Two announcements dropped this week that, taken together, signal something bigger than either story alone. On June 2, Workday launched Agent Passport — a system that tests and verifies every AI agent before it touches production data. On June 3, NetFoundry launched enterprise-grade Zero Trust gateways specifically for LLM APIs. Neither is a startup. These are mature enterprise software organisations building compliance and security infrastructure for AI agents.

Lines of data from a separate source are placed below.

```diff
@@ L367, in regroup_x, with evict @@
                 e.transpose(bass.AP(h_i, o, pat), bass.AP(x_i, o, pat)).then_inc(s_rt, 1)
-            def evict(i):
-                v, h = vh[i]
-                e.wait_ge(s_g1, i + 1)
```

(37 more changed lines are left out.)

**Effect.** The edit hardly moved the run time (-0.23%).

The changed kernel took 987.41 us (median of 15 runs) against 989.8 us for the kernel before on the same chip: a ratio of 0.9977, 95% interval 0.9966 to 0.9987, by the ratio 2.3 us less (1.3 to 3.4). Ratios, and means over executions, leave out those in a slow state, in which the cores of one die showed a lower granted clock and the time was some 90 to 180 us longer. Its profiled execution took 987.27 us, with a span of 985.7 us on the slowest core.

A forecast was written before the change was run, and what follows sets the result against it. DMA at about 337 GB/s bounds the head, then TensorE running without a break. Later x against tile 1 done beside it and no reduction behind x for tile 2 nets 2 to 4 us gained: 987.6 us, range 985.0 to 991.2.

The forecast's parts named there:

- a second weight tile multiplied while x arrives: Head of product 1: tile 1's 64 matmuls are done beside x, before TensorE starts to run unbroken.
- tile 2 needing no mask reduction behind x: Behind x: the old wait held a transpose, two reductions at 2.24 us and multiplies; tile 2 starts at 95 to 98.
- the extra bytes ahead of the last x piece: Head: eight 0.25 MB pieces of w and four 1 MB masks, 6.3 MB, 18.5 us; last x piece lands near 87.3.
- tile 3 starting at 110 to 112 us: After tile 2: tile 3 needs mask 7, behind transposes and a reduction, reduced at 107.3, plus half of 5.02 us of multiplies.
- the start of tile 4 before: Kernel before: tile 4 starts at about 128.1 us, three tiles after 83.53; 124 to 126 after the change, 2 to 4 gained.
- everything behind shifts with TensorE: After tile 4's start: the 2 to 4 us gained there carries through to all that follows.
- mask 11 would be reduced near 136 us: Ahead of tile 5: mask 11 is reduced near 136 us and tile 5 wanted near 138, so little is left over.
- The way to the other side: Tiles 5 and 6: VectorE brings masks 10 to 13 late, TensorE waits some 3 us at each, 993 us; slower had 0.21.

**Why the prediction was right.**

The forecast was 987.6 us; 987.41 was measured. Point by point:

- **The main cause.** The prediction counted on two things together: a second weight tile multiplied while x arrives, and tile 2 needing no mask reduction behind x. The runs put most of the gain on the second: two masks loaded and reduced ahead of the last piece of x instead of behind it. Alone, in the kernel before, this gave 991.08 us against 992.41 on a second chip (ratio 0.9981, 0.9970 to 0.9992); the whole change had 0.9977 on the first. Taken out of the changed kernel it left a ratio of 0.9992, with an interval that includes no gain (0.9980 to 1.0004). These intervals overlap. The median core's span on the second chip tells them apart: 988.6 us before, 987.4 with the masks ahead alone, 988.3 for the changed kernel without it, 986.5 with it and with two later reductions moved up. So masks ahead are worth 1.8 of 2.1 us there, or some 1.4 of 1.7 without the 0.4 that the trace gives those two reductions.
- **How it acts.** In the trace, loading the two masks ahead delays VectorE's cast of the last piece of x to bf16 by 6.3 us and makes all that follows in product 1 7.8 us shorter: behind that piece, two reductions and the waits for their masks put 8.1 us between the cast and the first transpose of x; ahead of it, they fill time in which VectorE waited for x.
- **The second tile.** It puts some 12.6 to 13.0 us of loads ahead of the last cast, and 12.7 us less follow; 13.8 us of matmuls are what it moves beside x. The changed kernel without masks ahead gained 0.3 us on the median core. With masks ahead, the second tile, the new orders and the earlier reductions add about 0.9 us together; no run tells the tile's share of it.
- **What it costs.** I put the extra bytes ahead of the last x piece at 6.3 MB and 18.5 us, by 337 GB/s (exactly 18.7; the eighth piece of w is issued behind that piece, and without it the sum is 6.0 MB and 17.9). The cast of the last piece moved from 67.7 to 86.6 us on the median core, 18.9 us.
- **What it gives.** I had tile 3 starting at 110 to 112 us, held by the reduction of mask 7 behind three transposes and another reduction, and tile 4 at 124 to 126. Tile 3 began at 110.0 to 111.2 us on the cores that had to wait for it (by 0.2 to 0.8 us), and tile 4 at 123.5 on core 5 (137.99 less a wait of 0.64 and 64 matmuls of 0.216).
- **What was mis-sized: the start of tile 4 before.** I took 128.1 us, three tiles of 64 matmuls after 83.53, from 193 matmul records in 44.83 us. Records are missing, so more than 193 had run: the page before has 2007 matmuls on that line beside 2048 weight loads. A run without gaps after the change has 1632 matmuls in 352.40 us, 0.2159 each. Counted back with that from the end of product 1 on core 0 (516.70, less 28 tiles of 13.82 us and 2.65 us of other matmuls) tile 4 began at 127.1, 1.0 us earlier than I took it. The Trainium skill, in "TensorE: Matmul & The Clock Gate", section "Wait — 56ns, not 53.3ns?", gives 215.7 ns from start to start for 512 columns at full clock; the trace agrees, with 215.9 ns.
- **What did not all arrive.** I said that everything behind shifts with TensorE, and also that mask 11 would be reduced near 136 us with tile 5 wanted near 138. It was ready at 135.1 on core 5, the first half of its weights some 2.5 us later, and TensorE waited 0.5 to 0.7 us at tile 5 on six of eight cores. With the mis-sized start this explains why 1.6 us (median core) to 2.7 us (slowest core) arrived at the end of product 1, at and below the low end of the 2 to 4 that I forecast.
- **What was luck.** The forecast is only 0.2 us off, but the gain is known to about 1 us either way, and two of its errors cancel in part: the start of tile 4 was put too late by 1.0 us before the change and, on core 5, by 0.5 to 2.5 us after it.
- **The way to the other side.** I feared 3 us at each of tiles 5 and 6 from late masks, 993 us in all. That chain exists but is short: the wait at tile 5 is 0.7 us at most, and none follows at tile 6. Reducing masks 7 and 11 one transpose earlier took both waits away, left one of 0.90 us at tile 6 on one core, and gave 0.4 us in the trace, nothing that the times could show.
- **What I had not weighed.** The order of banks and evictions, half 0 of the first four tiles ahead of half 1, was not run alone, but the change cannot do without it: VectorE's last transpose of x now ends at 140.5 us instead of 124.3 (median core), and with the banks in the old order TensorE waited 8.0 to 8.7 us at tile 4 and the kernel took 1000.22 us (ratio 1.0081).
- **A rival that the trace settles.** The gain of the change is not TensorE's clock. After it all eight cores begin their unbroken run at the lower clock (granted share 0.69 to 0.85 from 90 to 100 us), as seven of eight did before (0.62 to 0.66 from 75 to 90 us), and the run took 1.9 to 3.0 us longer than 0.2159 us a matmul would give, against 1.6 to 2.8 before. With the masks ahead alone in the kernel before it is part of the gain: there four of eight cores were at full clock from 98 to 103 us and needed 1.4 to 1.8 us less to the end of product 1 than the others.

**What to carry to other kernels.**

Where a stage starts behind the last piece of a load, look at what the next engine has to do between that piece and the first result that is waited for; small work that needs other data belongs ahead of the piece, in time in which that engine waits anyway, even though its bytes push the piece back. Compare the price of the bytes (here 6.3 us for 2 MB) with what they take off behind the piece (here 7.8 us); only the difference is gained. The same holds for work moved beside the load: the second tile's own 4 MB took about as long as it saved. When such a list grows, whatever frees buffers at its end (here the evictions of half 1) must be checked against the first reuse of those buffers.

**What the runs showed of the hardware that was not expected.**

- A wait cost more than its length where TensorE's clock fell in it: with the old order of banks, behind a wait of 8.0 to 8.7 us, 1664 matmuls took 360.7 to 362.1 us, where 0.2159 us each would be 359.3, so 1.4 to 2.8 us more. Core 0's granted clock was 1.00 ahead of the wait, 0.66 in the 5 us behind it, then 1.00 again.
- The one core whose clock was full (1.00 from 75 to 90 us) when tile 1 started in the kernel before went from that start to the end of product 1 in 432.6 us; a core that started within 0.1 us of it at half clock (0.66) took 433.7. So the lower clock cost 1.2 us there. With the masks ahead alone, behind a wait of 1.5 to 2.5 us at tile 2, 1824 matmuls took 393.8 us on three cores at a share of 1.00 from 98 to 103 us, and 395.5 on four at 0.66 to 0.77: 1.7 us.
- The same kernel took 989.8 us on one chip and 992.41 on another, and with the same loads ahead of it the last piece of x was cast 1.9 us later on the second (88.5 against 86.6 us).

What Workday Actually Shipped
Agent Passport isn't a marketing concept. It's a testing and attestation pipeline that applies to every AI agent operating inside Workday's ecosystem — whether Workday built it or a third party did. Every agent gets tested against the OWASP LLM Top 10, mapped to NIST AI RMF controls, and cross-referenced with MITRE ATLAS threat vectors. When an agent passes, it gets a signed, auditable record of exactly what it was tested for.
The signed record part matters more than people are giving it credit for. This isn't a checkbox. It's a verifiable artefact — the kind of thing a CISO can point to during an audit. That's the same posture enterprises adopted for production APIs around 2015, and it fundamentally changed how engineering teams operated.

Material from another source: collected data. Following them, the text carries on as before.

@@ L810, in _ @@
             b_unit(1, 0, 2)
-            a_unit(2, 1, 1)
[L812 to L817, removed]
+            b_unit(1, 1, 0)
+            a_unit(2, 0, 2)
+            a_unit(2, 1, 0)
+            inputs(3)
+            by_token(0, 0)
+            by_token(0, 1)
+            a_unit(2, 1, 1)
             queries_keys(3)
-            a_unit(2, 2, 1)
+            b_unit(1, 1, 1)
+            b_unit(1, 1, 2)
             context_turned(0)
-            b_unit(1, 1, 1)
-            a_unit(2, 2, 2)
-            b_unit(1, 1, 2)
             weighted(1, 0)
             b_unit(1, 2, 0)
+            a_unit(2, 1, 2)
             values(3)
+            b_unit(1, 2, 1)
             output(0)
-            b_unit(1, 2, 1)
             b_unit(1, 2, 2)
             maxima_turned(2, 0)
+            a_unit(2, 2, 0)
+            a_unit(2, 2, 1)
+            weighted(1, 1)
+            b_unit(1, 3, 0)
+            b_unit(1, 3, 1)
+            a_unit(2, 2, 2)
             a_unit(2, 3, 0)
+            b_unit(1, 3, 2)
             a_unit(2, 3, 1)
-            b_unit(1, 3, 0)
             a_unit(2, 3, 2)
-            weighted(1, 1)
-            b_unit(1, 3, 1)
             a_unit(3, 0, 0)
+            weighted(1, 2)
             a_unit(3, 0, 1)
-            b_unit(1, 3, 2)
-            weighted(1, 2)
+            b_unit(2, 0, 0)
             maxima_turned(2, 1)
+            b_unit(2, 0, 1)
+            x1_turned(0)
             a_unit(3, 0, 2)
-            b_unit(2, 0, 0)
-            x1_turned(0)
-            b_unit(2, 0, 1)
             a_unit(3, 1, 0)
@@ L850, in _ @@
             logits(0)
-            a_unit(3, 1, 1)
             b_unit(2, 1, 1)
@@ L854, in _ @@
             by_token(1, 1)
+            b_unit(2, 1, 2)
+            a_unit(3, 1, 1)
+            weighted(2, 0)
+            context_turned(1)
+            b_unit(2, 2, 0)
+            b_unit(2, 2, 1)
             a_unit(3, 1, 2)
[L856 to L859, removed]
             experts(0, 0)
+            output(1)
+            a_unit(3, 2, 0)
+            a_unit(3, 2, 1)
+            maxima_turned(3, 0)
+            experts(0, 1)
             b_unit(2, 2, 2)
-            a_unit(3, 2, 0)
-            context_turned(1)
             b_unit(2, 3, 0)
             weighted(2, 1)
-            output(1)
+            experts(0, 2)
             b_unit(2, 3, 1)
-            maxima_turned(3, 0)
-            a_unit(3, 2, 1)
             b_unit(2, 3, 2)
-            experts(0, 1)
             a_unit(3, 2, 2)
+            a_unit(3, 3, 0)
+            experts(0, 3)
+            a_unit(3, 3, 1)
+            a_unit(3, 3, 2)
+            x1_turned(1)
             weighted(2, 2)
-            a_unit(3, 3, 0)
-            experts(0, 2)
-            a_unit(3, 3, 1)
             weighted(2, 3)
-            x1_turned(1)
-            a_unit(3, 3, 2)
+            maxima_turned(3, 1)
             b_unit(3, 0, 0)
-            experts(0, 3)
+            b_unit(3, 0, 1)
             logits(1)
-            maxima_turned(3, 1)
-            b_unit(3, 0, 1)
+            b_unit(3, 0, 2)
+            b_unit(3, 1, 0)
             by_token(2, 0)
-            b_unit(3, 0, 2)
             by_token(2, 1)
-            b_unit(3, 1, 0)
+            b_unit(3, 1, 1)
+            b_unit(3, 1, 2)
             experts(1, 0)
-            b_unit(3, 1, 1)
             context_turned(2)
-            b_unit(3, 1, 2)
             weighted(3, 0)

“Every AI agent — Workday-built or third-party — must pass security and compliance attestation before it touches production. The era of 'we'll figure out governance later' is closing.”

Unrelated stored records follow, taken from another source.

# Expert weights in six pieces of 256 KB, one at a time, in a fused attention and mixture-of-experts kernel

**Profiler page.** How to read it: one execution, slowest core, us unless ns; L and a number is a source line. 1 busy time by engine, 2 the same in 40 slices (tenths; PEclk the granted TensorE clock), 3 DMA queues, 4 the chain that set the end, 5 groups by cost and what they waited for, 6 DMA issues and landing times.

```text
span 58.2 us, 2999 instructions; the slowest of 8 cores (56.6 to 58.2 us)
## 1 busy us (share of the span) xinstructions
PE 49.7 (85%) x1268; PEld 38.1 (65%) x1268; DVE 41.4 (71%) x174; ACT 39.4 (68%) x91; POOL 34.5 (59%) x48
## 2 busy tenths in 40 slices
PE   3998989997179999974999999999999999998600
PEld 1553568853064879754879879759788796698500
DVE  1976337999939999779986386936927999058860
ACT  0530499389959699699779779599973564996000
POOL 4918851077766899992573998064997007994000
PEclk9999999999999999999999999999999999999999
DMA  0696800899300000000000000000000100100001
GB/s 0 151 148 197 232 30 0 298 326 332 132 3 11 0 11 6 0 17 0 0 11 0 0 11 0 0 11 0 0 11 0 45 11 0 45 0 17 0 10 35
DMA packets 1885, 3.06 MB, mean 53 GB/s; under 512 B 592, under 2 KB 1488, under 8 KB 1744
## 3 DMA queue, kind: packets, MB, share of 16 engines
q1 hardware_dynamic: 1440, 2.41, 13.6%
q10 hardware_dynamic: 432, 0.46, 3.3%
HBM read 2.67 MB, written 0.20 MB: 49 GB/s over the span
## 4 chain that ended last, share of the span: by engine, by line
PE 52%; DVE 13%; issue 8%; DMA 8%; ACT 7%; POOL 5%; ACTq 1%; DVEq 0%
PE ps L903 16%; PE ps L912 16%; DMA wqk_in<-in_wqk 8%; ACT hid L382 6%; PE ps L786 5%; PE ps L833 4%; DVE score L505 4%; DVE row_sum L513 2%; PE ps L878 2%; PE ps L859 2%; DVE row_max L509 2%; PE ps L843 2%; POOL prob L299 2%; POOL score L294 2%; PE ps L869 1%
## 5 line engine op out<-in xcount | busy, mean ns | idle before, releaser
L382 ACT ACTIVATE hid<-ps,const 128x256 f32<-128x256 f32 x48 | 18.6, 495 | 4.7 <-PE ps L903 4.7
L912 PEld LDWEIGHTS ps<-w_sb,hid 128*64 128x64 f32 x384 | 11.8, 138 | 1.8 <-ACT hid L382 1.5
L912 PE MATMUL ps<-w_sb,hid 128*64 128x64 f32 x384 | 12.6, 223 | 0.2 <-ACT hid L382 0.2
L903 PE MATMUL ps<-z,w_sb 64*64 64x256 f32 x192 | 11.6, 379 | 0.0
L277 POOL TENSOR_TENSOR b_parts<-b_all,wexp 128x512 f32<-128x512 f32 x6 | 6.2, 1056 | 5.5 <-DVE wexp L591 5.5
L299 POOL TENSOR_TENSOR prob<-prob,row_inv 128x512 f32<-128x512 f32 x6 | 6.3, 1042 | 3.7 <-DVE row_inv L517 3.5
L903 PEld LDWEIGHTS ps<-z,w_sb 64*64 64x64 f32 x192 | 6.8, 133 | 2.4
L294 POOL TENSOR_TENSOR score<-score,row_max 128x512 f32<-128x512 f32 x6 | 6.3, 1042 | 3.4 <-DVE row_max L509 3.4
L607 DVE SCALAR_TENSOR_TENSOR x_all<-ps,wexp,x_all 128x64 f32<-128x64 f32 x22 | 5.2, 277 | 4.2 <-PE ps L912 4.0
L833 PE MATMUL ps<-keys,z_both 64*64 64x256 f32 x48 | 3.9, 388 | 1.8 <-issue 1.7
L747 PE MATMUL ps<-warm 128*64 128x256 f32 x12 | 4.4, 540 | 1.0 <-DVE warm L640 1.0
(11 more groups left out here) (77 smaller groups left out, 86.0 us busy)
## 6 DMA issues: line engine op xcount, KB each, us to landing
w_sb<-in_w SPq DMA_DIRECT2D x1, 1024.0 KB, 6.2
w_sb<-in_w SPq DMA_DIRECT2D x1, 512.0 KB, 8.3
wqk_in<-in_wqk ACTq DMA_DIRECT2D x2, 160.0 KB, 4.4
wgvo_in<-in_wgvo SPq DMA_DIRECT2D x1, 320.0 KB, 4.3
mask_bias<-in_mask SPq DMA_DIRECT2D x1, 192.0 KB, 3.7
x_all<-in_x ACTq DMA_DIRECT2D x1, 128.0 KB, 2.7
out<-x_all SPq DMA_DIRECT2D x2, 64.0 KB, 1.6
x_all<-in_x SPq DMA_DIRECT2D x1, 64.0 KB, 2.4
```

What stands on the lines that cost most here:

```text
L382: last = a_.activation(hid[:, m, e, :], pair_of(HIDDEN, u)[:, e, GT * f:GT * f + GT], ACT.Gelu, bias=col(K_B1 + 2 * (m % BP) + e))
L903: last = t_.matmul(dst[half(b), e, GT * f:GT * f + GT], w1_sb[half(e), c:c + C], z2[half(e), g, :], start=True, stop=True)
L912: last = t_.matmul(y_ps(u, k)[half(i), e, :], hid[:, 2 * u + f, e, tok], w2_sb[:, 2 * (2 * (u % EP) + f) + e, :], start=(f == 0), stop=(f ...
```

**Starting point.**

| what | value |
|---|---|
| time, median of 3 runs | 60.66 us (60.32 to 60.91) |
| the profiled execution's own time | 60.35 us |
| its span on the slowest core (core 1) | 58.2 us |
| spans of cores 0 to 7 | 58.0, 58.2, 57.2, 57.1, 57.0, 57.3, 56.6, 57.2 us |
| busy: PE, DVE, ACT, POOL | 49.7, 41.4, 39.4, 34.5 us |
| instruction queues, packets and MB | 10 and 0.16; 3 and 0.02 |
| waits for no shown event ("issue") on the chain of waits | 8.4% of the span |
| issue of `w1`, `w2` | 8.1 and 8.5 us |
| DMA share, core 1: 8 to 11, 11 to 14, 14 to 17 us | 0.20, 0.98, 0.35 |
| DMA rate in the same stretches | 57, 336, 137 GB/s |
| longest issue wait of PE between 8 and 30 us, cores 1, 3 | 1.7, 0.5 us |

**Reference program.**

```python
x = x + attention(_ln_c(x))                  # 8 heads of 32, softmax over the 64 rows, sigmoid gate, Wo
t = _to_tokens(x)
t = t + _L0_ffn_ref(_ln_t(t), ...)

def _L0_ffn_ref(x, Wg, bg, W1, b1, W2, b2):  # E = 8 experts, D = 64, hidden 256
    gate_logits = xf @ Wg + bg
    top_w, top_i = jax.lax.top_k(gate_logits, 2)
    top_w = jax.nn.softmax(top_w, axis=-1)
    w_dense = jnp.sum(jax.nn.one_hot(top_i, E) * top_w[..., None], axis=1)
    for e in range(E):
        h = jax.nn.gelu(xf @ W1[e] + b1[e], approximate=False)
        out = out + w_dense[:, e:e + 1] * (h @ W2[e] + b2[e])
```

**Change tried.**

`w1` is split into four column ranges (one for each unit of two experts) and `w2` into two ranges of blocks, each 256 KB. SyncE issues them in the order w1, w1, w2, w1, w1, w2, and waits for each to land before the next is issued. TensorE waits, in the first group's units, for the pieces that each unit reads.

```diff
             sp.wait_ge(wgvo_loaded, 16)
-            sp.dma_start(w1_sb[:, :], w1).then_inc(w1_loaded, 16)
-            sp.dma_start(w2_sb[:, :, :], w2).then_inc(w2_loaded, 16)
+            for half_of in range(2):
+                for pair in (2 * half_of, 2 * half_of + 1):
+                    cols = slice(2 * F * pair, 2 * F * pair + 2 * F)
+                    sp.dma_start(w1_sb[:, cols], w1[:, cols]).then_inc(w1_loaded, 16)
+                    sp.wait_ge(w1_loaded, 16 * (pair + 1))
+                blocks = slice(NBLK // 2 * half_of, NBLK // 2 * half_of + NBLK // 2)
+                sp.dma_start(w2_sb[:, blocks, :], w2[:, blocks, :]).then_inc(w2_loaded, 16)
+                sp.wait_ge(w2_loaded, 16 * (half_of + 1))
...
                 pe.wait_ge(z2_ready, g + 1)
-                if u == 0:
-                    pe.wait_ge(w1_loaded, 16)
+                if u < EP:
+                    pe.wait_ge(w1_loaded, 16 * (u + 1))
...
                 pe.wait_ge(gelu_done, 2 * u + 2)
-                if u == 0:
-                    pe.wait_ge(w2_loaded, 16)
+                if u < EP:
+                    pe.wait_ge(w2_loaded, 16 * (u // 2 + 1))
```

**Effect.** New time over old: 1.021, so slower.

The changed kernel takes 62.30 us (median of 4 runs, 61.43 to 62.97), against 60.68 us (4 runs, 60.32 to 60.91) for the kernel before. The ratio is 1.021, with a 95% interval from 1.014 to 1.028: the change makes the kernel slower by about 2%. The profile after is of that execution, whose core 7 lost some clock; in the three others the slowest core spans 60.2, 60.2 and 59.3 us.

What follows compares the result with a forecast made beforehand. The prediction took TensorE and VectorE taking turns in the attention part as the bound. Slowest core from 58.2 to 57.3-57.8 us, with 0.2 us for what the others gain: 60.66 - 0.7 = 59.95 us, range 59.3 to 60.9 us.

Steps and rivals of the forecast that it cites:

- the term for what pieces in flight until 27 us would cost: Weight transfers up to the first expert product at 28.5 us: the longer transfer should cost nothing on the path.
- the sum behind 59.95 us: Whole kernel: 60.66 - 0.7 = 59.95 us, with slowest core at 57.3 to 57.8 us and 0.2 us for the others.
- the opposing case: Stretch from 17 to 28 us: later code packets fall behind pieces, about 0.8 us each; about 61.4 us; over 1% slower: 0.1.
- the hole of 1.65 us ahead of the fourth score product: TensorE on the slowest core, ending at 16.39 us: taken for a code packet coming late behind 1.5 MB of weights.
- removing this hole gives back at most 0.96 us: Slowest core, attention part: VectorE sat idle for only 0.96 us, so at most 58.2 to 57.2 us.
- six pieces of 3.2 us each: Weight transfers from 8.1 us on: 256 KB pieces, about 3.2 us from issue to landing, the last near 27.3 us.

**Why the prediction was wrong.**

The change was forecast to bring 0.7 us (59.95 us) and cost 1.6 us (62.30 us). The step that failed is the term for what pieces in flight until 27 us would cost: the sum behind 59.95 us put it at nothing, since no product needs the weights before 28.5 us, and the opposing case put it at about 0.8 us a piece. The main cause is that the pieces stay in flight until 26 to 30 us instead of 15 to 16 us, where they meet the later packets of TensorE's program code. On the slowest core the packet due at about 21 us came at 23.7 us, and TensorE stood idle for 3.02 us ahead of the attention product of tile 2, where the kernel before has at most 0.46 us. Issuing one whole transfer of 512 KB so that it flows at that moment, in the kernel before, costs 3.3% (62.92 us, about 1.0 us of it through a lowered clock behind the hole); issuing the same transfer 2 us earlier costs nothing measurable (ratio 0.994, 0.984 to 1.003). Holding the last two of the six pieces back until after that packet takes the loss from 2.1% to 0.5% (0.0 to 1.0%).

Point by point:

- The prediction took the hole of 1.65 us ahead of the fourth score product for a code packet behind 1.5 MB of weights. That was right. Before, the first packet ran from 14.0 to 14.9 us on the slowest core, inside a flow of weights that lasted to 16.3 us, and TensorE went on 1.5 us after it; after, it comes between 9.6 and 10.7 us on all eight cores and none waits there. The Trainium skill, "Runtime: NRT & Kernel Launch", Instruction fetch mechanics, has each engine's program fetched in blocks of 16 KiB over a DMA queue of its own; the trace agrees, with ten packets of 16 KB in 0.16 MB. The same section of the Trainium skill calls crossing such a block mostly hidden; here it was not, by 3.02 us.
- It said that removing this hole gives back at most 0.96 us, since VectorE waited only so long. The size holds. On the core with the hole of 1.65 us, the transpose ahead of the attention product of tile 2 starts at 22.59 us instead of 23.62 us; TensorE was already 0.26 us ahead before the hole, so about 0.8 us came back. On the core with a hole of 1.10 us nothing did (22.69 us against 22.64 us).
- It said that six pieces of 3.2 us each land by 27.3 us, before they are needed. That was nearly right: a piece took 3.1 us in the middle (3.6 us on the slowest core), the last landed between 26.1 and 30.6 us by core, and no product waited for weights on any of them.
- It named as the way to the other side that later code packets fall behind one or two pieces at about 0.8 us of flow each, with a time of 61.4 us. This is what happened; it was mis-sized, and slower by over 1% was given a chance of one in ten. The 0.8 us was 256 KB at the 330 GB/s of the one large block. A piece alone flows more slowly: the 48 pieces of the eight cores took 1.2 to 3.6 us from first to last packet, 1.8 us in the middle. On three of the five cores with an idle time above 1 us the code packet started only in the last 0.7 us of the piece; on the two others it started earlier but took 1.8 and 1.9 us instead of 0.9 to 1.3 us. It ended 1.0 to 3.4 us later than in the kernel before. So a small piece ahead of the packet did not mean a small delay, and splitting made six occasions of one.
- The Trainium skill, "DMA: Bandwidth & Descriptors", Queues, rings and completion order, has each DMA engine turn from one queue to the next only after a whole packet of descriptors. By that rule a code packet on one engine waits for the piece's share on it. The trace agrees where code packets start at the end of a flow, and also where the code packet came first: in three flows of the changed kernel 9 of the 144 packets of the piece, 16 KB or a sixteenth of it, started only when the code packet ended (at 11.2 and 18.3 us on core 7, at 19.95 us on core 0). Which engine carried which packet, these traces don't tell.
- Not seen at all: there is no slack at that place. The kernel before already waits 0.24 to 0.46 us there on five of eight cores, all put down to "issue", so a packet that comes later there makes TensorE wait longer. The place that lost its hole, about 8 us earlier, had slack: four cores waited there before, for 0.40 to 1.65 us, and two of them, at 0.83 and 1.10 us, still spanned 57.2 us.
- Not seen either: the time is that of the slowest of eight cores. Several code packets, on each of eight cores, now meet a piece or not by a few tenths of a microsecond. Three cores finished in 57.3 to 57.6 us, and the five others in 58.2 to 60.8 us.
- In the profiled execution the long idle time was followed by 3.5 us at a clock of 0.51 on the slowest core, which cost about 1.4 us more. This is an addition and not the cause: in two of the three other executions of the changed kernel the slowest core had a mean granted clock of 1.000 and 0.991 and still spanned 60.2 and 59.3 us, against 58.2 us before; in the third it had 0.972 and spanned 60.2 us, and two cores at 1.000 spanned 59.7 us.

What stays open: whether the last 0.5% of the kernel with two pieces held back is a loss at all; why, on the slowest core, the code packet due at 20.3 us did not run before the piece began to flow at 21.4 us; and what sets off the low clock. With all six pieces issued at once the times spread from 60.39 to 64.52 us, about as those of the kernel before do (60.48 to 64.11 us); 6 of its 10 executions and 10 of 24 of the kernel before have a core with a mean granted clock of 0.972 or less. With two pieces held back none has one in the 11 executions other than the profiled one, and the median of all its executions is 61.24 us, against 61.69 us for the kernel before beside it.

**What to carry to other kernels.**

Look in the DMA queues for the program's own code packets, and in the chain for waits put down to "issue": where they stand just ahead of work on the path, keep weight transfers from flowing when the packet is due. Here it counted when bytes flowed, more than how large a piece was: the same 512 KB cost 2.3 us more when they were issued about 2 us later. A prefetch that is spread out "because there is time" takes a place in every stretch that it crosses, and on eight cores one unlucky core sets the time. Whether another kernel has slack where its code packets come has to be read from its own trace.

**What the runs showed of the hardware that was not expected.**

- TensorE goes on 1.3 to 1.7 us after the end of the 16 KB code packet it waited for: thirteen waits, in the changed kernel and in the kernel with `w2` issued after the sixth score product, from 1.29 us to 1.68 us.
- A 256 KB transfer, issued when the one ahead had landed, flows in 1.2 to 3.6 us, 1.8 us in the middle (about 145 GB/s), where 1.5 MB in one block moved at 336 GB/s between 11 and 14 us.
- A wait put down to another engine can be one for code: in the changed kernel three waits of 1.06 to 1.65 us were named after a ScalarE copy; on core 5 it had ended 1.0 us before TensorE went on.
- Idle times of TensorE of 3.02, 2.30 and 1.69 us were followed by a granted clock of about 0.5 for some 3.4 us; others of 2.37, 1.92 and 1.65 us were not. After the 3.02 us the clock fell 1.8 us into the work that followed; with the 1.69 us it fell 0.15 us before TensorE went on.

NetFoundry and the Zero Trust Layer for LLMs
NetFoundry's gateway model eliminates API key distribution and port exposure entirely. Agents get Zero Trust access to LLM providers — OpenAI, Anthropic, Azure OpenAI, AWS Bedrock, Google Vertex AI, Ollama — authenticated, policy-controlled, and auditable, without the credential sprawl that currently makes enterprise AI deployments a security team's nightmare.
The M&A Layer Confirms the Trend
Asana acquired StackAI (no-code agent execution infrastructure). Palo Alto Networks acquired Portkey (AI gateway for routing, observability, and runtime policy). When Palo Alto Networks decides the AI gateway layer is worth acquiring, that's a strong signal about where security engineering attention is heading.
OWASP LLM Top 10 Is Becoming the Standard
The fact that Workday anchored Agent Passport to OWASP LLM Top 10 matters. OWASP frameworks become standards because they give compliance teams and engineers a shared vocabulary. Prompt injection, insecure output handling, training data poisoning — these aren't theoretical. Expect OWASP LLM Top 10 in vendor contracts and job descriptions within 12 months.
The Role That's Forming
AI agents are being treated like production software — which means they need security reviews, compliance sign-off, audit trails, and ongoing monitoring. Every one of those requirements maps to an engineering function that most organisations either don't have, or have spread awkwardly across security, ML, and platform teams.
- Fluency with LLM behaviour — context windows, prompt injection mechanics, output reliability, agentic tool use
- Working knowledge of OWASP LLM Top 10, NIST AI RMF, and MITRE ATLAS
- Experience with API security, Zero Trust architecture, and credential management
- Ability to design and document audit trails and attestation processes
- Understanding of enterprise compliance requirements (SOC 2, HIPAA, GDPR as they apply to AI systems)
- Familiarity with AI observability tooling — monitoring agent behaviour in production, not just at deployment
The Career Opportunity Is Real and It's Early
Most organisations deploying AI agents today don't have anyone whose explicit job is AI governance and security. Engineers who build this combination of skills now are positioning for a role that will exist formally at most enterprises within two to three years. This is what the cloud security engineering opportunity looked like in 2012.
The infrastructure is taking shape faster than most people realise. The remaining gap is the human function — the engineering discipline that runs this infrastructure, maintains the audit trail, and keeps agents compliant as models evolve. That gap is the opportunity.